所以我决定在列价上调用series.map,因为我不想使用apply。我正在处理大型DataFrame,并且映射比应用快得多。
I tried doing this:
我试过这样做:
for c in list(sample.Category.unique()):
sample[sample['Category'] == c]['Discount'] = sample[sample['Category'] == c]['price'].map(lambda x: mapper(x,c))
And that didn't work as I expected because I am trying to set a value on a copy of a slice of the DataFrame.

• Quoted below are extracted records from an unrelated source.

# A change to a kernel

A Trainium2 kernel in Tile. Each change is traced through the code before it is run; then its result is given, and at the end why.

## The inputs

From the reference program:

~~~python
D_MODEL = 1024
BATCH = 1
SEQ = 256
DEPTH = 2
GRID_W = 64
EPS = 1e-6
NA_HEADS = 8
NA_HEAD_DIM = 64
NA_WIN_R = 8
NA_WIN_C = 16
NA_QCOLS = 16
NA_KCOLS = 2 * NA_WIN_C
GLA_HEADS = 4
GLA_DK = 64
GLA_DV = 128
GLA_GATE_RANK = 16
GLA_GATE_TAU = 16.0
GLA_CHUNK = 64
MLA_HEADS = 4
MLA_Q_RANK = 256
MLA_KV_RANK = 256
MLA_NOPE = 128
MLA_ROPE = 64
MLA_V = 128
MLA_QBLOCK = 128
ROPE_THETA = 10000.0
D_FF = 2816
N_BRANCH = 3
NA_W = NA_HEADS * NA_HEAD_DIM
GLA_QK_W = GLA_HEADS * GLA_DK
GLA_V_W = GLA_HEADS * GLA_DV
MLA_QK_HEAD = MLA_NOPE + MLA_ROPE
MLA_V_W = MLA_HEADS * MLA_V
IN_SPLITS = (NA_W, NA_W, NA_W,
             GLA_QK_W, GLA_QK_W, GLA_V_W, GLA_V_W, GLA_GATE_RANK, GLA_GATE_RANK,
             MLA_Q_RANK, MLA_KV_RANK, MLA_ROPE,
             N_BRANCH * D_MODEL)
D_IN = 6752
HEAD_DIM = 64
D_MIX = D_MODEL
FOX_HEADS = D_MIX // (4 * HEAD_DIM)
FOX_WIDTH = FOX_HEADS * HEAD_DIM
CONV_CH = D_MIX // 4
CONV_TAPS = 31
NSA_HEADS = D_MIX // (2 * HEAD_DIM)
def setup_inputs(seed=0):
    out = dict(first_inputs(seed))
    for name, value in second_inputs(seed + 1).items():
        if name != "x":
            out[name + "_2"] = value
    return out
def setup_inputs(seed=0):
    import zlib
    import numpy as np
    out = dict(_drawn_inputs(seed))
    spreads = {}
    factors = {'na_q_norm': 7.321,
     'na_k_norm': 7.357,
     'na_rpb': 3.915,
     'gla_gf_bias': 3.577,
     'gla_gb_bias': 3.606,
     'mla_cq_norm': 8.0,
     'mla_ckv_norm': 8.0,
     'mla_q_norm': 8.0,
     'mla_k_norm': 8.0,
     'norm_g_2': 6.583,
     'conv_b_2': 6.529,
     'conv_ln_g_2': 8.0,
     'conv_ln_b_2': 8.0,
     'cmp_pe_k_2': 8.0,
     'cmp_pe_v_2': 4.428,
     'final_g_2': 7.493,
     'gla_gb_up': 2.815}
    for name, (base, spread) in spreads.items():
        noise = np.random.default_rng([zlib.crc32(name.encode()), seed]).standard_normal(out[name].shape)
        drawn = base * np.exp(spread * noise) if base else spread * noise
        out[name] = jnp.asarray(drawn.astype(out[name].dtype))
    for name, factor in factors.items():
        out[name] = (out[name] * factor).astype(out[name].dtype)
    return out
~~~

这并没有像我预期的那样工作,因为我试图在DataFrame片的副本上设置一个值。
My question is, Is there a way to do this without using df.apply()
?
我的问题是,有没有办法在不使用df.apply()的情况下执行此操作?
3 个解决方案
8
One approach with np.where
-
使用np.where的一种方法 -
mask = df.Category.values=='small'
df['Discount'] = np.where(mask,df.price*0.01, df.price*0.02)
Another way to put things a bit differently -
让事情有点不同的另一种方式 -
df['Discount'] = df.price*0.01
df['Discount'][df.Category.values!='small'] *= 2
For performance, you might want to work with array data, so we could use df.price.values
instead at places where df.price
was used.
为了提高性能,您可能希望使用数组数据,因此我们可以在使用df.price的地方使用df.price.values。
Benchmarking
Approaches -
def app1(df): # Proposed app#1 here
mask = df.Category.values=='small'
df_price = df.price.values
df['Discount'] = np.where(mask,df_price*0.01, df_price*0.02)
return df
def app2(df): # Proposed app#2 here
df['Discount'] = df.price.values*0.01
df['Discount'][df.Category.values!='small'] *= 2
return df
def app3(df): # @piRSquared's soln
df.assign(
Discount=((1 - (df.Category.values == 'small')) + 1) / 100 * df.price.values)
return df
def app4(df): # @MaxU's soln
df.assign(Discount=df.price * df.Category.map({'small':0.01}).fillna(0.02))
return df
Timings -
1) Large dataset :
1)大数据集:
In [122]: df
Out[122]:
Category ID price Discount
0 small 1 25 0.25
1 medium 2 30 0.60
2 medium 3 34 0.68
3 small 4 40 0.40
In [123]: df1 = pd.concat([df]*1000,axis=0)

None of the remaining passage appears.